Notably, although the lead time for signing contracts has increased, this does not mean CoreWeave will deploy capital earlier. Once active power is secured from data centers, the company still expects to be able to convert facilities into revenue-generating GPU compute capacity within 4-6 weeks, a turnaround time that is industry-leading.
Capacity Expansion: 2025 Target in Sight, 2027 is Key
JPMorgan analysts believe CoreWeave is on track to achieve its goal of approximately 850MW of active power by the end of 2025. More importantly, available capacity for 2026 is already largely allocated, either reflected in the ~$56 billion order backlog or subject to late-stage pipeline discussions with clients. The majority of the company's currently unallocated capacity is concentrated in 2027, and potential orders for this 2027 capacity are already clearly identified. Given clients' willingness to sign contracts with longer delivery cycles, the conversion of orders for 2027 capacity could begin as early as the first half of 2026. The report notes that these dynamics reinforce the strength and long-term nature of demand, viewed as positive factors improving the visibility of CoreWeave's business.
Financing Strategy: Asset Financing Dominates
CoreWeave's capital-intensive business model is supported by a complex financing strategy. The company stated that 90% of its capital expenditures are supported by asset financing rather than debt financing at the parent company level. This implies that changes in the parent company's credit profile have a lesser impact on most of its financing capacity. The report indicates the company has been able to raise debt at favorable rates and expects this trend to continue. In the future, some contracts might even be financed at the asset level based on revenue and cash flows, potentially increasing the loan-to-cost ratio from an implied ~90% to around 120%. Furthermore, the delays in data center construction mentioned in the Q3 earnings report, attributed to third-party developers, are now progressing in line with updated guidance. The report adds that CoreWeave's management proactively manages construction timelines, including building buffer time into completion targets for third-party contracts to account for potential variances or delays.

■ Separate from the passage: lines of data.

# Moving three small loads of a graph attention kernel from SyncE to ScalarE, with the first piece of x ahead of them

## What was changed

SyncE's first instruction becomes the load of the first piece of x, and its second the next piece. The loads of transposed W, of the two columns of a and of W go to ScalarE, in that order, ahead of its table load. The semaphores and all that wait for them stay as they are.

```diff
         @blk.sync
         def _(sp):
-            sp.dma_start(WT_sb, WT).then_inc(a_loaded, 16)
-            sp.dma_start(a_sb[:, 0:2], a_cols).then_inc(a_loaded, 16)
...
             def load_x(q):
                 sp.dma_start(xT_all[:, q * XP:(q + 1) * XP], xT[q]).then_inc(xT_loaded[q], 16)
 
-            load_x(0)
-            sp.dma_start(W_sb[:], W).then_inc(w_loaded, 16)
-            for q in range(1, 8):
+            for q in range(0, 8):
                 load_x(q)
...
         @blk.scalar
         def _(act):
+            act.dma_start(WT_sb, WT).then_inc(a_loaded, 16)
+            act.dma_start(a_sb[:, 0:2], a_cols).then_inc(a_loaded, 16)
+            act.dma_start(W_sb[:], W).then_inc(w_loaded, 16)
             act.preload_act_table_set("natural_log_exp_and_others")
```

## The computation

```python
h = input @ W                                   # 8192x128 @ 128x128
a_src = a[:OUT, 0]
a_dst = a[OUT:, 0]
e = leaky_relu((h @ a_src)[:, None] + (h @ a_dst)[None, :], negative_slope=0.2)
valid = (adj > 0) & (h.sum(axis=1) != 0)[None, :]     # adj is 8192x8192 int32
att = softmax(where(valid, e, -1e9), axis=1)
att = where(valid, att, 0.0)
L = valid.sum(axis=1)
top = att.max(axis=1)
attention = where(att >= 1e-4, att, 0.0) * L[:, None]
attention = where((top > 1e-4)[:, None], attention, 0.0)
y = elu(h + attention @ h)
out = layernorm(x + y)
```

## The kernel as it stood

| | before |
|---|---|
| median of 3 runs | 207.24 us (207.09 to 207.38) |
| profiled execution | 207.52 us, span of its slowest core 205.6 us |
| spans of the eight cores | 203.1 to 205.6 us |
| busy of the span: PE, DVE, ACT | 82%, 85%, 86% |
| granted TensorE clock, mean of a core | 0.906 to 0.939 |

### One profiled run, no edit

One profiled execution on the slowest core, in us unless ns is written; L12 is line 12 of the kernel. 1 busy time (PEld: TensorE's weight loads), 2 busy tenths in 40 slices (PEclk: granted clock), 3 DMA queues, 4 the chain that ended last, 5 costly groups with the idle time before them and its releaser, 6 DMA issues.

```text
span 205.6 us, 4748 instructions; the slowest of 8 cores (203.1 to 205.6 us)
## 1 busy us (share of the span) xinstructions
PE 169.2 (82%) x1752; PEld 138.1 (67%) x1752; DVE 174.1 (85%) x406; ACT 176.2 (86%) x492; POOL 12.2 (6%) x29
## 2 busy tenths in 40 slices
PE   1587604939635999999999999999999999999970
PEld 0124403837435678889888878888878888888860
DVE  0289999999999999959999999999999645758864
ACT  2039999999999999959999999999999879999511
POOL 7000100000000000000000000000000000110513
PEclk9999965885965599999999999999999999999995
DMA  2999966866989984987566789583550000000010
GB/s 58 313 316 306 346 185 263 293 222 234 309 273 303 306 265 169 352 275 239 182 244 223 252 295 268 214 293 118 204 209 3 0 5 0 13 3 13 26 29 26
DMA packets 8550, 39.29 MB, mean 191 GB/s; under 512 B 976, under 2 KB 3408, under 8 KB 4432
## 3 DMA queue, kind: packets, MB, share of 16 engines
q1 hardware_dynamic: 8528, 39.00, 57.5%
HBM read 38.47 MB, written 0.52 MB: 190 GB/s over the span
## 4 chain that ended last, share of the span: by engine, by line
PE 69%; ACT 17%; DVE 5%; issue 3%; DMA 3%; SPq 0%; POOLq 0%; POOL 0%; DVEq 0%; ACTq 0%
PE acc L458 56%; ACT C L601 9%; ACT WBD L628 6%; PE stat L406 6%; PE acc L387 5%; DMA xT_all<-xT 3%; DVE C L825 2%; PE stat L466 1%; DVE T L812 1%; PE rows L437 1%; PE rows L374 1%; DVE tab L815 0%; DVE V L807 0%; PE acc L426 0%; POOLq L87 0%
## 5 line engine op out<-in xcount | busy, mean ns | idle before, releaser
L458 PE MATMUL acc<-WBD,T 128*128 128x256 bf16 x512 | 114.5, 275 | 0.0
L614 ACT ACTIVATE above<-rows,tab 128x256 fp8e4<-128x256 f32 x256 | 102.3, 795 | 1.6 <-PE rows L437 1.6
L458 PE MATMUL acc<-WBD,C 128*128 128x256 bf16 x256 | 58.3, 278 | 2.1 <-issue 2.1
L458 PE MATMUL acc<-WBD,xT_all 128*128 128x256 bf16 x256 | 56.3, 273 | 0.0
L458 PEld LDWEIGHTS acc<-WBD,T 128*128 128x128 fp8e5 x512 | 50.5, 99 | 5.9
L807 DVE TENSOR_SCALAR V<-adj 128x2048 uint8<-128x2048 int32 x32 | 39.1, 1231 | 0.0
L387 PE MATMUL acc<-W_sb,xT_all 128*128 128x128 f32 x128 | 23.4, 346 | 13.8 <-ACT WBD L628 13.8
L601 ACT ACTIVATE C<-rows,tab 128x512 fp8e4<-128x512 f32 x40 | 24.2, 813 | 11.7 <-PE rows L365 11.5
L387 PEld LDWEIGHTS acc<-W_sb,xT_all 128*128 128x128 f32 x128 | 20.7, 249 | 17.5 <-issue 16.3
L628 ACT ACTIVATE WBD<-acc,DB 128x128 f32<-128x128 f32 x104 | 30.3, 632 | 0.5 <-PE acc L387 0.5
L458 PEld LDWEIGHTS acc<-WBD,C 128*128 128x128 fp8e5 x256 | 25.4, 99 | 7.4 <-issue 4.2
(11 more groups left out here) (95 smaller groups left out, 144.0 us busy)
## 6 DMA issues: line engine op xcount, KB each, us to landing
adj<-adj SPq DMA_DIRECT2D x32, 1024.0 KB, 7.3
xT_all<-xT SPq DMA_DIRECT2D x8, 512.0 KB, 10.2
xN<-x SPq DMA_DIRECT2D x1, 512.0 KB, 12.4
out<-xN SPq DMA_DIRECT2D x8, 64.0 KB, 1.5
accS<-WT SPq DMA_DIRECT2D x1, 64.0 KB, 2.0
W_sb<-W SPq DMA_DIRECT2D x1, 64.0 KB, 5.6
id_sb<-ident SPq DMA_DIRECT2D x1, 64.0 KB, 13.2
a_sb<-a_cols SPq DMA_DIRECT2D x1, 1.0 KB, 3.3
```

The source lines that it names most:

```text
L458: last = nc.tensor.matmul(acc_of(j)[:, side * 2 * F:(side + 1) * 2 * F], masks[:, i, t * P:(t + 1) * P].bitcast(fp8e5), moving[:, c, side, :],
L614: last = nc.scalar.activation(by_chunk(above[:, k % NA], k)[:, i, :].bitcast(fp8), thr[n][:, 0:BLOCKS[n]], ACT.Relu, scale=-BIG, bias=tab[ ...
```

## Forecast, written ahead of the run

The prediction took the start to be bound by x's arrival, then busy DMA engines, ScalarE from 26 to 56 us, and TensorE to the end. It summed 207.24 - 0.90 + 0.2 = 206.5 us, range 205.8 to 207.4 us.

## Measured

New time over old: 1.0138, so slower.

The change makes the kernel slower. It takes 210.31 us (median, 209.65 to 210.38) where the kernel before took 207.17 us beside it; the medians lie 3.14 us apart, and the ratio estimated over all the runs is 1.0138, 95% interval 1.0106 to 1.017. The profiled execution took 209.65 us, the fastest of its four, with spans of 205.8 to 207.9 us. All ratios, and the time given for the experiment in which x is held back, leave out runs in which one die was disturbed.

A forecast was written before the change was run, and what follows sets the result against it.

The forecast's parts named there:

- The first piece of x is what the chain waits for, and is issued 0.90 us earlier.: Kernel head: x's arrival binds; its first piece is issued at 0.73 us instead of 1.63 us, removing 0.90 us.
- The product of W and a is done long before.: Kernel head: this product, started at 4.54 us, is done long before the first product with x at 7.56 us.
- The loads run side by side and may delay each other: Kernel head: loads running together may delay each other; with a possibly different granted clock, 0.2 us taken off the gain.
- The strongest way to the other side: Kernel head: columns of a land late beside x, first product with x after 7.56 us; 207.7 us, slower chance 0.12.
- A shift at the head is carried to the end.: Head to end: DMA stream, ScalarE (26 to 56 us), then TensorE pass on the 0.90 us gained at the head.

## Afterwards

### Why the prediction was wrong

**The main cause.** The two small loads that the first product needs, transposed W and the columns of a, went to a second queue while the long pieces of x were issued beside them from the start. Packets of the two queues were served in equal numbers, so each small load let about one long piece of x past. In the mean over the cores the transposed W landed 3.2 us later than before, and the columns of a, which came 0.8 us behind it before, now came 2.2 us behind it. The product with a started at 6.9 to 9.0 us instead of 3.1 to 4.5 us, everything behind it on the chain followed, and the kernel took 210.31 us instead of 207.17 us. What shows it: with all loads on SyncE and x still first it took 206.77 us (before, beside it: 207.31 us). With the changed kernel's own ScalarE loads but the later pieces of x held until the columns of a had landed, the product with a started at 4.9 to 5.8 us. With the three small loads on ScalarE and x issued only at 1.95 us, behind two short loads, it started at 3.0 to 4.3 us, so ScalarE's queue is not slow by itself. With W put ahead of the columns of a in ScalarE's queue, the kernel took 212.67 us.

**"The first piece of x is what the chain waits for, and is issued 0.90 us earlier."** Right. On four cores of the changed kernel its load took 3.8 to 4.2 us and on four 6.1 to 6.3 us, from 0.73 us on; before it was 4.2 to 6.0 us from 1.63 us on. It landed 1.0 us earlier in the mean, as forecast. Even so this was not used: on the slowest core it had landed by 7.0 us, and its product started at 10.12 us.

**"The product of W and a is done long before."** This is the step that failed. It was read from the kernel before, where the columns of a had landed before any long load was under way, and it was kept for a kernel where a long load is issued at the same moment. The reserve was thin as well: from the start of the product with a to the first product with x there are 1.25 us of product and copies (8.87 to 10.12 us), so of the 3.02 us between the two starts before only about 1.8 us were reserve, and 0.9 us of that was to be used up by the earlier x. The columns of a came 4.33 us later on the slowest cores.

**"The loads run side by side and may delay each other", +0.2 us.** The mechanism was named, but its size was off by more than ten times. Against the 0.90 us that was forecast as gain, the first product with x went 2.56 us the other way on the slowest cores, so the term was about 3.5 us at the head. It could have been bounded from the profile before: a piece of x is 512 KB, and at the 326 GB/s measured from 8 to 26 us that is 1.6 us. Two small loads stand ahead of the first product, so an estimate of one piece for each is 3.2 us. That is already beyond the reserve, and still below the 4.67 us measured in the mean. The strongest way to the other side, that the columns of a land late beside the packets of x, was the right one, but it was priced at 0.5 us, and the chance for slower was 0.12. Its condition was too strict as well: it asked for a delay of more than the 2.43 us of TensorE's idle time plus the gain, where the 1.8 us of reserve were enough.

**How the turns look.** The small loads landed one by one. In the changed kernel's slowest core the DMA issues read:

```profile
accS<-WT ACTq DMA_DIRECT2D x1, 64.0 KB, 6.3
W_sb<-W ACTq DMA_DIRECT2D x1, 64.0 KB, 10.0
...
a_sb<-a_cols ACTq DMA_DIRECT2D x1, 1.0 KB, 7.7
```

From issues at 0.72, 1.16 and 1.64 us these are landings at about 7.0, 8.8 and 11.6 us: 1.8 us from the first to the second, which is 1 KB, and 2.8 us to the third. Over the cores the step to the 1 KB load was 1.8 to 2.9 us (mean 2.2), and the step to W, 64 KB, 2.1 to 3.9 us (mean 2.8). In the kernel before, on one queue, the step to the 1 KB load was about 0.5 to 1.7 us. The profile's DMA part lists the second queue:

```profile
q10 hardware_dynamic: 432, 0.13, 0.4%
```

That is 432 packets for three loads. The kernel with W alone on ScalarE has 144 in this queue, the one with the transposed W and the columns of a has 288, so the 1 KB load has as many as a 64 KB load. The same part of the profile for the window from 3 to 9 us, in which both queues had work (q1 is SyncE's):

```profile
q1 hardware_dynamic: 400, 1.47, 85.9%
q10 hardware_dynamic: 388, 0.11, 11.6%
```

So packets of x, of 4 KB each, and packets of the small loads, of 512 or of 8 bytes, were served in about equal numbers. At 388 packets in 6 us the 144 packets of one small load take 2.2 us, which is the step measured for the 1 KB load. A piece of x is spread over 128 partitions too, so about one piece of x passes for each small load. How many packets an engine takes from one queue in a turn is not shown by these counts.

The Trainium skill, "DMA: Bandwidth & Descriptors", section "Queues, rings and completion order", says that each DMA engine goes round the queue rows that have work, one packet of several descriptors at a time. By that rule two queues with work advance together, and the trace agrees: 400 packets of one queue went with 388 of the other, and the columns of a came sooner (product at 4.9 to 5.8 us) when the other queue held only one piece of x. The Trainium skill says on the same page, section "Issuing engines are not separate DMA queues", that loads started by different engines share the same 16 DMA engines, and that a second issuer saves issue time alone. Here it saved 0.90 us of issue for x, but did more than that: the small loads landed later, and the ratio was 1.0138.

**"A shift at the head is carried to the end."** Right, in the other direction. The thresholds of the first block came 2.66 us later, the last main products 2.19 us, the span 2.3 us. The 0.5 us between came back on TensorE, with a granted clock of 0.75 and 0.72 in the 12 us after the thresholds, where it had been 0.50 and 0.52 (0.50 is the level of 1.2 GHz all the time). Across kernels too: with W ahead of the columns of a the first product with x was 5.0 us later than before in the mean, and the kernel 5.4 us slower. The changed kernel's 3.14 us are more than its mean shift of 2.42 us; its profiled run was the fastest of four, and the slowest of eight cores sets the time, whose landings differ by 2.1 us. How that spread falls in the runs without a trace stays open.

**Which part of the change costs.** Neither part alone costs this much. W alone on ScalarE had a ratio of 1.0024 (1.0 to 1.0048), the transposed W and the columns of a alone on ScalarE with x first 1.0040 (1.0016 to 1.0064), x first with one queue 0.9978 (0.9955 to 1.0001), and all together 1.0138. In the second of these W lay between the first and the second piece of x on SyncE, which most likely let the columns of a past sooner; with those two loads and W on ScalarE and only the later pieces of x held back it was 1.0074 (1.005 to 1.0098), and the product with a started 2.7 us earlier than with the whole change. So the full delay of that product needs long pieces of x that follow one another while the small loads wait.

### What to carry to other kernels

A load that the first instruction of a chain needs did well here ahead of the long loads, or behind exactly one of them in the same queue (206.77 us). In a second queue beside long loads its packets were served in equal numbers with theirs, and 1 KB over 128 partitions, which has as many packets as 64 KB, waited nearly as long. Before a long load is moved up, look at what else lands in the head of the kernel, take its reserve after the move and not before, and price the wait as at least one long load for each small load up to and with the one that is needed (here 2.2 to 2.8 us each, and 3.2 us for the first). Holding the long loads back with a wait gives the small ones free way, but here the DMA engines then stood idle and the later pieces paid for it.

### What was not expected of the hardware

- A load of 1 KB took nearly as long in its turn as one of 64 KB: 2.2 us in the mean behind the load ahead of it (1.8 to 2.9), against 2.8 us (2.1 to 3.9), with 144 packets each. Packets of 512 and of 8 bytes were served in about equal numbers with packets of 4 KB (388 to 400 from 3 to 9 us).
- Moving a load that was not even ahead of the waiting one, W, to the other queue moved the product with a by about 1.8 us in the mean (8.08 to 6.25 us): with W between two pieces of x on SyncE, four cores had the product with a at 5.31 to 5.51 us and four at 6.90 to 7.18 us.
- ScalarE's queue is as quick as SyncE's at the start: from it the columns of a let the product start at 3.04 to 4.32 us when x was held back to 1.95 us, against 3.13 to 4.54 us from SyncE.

The report suggests the market may be underestimating the complexity of building AI data centers at scale in an extremely short timeframe, with the primary current constraints being supply chain challenges like labor, which is an industry-wide issue.
A Risk List That Cannot Be Ignored The report analyzes CoreWeave's potential risks. First is high customer concentration: a significant portion of revenue comes from a limited number of clients, and nearly all recent growth has come from expansion within existing customers. Second is supplier dependence: in 2024, all GPUs were sourced from NVIDIA, with the top three suppliers accounting for the bulk of procurement. Third is the ongoing need for substantial capital expenditure and debt; any deterioration in financing ability would directly impact growth and cash flow. Finally, there are macroeconomic fluctuations. The report warns that any sustained macroeconomic headwinds could prompt buyers to delay purchases. As a cloud service provider requiring significant investment from its customers, CoreWeave could be disproportionately impacted. In the event of economic volatility, its stock price might suffer significantly due to risk-off sentiment. JPMorgan emphasizes that CoreWeave operates in the most certain infrastructure segment of the AI wave, with demand signals so strong they are causing a paradigm shift in client behavior, while its execution capabilities and financing innovation make it a top player. However, this high growth is underpinned by extreme financial leverage, customer concentration, and macroeconomic sensitivity. This is a story in which only investors with a specific risk appetite should participate.